In a call for reform, the study authors advise that “forensic pathologists should work independently from law enforcement” and be “awarded whistleblower protections under the law,” to liberate them from pressure to downplay police violence.
The Lancet study finds wide state-by-state variation in the accuracy of reported killings by police. The states with the “highest under-reporting rates” are red and predominantly rural: Oklahoma leads the pack with 83.7 percent undercounted, followed by Wyoming (79.1 percent), Alabama (76.9 percent), Louisiana (75.7 percent), and Nebraska (72.9 percent).
Karin Martin is a professor of public policy at the University of Washington who studies the criminal justice system and its racial disparities, and has reviewed the Lancet findings. The paper is groundbreaking, she says, because it reveals that the problem of killings by police is “twice as high” as the government has officially acknowledged.
Martin emphasizes that communities of color have long been aware of the police threat to public health. But this authoritative study, in one of the world’s top medical journals, demonstrating that cops kill more American men than Hodgkin’s Lymphoma, could “move the needle,” she says.

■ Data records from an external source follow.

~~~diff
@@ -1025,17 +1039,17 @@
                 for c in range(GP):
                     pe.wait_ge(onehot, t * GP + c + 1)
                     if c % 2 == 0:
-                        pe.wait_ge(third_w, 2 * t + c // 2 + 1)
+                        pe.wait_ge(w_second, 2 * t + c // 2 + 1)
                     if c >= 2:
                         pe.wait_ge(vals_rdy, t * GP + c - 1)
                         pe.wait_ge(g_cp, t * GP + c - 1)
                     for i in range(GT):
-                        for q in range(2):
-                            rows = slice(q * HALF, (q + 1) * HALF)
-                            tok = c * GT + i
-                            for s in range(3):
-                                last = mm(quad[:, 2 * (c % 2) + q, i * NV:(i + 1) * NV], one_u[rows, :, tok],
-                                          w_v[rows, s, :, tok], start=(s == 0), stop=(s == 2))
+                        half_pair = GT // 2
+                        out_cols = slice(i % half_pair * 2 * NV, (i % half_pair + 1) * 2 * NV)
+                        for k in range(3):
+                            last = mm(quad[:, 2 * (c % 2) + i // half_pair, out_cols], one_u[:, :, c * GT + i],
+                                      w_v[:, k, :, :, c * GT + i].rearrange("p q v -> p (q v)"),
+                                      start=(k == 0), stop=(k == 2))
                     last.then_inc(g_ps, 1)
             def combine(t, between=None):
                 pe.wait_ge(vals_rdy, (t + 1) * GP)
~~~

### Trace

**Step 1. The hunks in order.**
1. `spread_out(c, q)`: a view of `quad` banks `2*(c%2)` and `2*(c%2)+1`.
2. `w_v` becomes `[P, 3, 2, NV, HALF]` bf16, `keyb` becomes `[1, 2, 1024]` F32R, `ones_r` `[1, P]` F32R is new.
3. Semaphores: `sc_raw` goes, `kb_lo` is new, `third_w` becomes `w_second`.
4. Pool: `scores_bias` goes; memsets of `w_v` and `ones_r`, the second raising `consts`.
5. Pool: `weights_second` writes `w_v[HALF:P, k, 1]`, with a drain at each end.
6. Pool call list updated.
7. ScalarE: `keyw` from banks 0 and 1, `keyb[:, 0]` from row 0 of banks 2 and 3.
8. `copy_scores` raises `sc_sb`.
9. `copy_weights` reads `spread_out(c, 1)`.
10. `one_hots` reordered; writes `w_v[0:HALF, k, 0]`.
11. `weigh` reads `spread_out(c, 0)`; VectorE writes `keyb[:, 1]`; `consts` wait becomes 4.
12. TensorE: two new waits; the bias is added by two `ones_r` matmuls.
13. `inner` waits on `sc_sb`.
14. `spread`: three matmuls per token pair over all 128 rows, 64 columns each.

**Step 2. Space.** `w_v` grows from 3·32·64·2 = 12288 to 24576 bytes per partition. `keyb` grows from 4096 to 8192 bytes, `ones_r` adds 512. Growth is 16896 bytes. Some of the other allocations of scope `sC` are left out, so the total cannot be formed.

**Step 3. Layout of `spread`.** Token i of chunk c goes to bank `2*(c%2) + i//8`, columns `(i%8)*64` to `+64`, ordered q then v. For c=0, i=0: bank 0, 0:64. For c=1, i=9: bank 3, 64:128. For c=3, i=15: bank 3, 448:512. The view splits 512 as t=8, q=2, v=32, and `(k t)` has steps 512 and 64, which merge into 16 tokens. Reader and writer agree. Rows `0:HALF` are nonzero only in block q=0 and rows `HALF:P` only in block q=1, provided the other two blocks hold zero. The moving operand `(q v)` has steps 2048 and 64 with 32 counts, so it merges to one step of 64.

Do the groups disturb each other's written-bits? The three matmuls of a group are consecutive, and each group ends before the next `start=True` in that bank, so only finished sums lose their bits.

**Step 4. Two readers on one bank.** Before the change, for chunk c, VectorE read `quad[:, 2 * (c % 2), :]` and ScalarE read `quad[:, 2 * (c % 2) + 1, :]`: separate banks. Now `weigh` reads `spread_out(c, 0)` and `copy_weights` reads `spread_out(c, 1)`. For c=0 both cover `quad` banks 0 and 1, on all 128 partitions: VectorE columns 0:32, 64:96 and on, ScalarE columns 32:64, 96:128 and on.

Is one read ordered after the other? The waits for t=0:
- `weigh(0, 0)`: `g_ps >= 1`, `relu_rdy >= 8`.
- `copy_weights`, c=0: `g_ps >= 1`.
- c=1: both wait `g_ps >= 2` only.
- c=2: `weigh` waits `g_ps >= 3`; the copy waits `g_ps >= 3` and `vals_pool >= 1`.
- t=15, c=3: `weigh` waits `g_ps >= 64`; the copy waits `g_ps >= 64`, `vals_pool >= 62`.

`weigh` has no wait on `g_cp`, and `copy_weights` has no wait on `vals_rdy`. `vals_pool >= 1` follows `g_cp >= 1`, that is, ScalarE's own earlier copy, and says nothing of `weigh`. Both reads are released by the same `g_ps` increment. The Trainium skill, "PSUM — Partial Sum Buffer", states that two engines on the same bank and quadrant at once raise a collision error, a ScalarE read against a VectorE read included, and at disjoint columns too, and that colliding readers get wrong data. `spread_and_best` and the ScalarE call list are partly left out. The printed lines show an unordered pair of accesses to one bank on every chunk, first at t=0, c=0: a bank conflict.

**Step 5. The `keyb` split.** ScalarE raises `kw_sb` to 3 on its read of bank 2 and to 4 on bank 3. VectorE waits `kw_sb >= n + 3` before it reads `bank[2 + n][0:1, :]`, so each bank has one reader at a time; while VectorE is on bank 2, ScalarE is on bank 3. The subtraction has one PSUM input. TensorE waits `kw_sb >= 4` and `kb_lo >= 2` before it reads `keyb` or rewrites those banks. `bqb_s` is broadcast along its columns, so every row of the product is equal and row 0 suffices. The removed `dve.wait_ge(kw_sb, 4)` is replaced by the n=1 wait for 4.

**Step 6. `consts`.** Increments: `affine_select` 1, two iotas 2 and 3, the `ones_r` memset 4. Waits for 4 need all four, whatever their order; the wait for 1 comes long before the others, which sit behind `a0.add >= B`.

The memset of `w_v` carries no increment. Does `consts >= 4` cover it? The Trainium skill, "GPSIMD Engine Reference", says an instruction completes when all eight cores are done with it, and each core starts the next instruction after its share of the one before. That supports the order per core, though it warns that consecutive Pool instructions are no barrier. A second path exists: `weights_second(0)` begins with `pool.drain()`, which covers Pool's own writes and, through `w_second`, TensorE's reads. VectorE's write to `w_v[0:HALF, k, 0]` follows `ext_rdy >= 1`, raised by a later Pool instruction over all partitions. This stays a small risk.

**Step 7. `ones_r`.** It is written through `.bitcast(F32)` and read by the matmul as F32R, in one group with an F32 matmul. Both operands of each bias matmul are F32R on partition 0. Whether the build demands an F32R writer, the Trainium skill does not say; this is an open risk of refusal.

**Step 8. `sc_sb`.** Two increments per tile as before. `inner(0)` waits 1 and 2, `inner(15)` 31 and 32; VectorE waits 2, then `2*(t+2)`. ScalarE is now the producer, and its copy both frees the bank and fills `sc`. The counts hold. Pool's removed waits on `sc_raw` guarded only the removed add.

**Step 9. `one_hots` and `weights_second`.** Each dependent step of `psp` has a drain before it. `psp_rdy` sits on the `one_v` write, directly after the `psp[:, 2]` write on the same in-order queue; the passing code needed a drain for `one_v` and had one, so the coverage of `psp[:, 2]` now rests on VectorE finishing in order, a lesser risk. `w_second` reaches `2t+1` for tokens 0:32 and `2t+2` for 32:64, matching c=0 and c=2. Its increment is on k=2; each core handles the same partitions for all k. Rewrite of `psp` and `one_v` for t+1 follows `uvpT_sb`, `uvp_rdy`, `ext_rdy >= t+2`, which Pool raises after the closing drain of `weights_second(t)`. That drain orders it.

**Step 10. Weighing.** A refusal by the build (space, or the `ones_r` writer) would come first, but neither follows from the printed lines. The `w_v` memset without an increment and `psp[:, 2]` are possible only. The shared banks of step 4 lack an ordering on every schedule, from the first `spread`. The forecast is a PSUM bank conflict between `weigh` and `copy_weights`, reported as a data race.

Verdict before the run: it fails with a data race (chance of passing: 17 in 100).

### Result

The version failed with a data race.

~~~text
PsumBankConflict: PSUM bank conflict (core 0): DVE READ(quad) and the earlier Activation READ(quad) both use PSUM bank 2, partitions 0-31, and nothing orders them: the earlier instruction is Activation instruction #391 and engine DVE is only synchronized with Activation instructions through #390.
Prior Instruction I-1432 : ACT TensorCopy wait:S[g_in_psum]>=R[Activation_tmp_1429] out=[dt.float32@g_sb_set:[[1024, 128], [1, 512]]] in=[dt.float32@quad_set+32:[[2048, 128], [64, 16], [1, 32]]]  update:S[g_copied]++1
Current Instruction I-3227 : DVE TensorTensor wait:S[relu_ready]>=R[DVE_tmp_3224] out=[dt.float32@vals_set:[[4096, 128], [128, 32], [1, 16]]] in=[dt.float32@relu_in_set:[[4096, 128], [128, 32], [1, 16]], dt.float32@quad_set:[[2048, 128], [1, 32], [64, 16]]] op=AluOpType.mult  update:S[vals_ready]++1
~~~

The Lancet, offers a “stamp of approval and research rigor that is required to get these statistics to the places they need to be,” Martin says, “meaning in front of policymakers and in front of voters.”
Yet the Lancet study has been published at a moment when momentum for systemic police reform, which seemed unstoppable in the wake of the Floyd murder, has stalled. As murder rates have spiked during the pandemic, politicians who once promised to overhaul and rethink systems of public safety are showing little courage in curtailing police budgets. On the federal level, bipartisan talks on police reform collapsed ignominiously this month, with no results.
Wool, the study co-author, says the research proves the point of protesters who took to the street: “The results of this paper are not going to be surprising to a lot of folks, to other academics, to activists in the space,” she says. “We do hope they’re affirming to those groups.” She believes the most important takeaway from the study is the degree to which official undercounting has been “masking” the scope of racially disparate police violence, insisting: “It’s always important to underline the systemic racism that’s driving police violence in the United States.”
The Lancet is a London-based journal, and the study authors took license to close their scientific paper with a withering critique of American law enforcement: “Although it might seem drastic to many in the USA to defund, disarm, or abolish militarised police, there are many places where living without militarised police is already a reality,” the authors write, citing the experience of disarmed police in the U.K. and Norway, which have killed fewer people than you can count on one hand in recent years. “The USA,” the paper exhorts, “must replace militarised policing with evidenced-based support for communities, prioritise the safety of the public, and value Black lives.”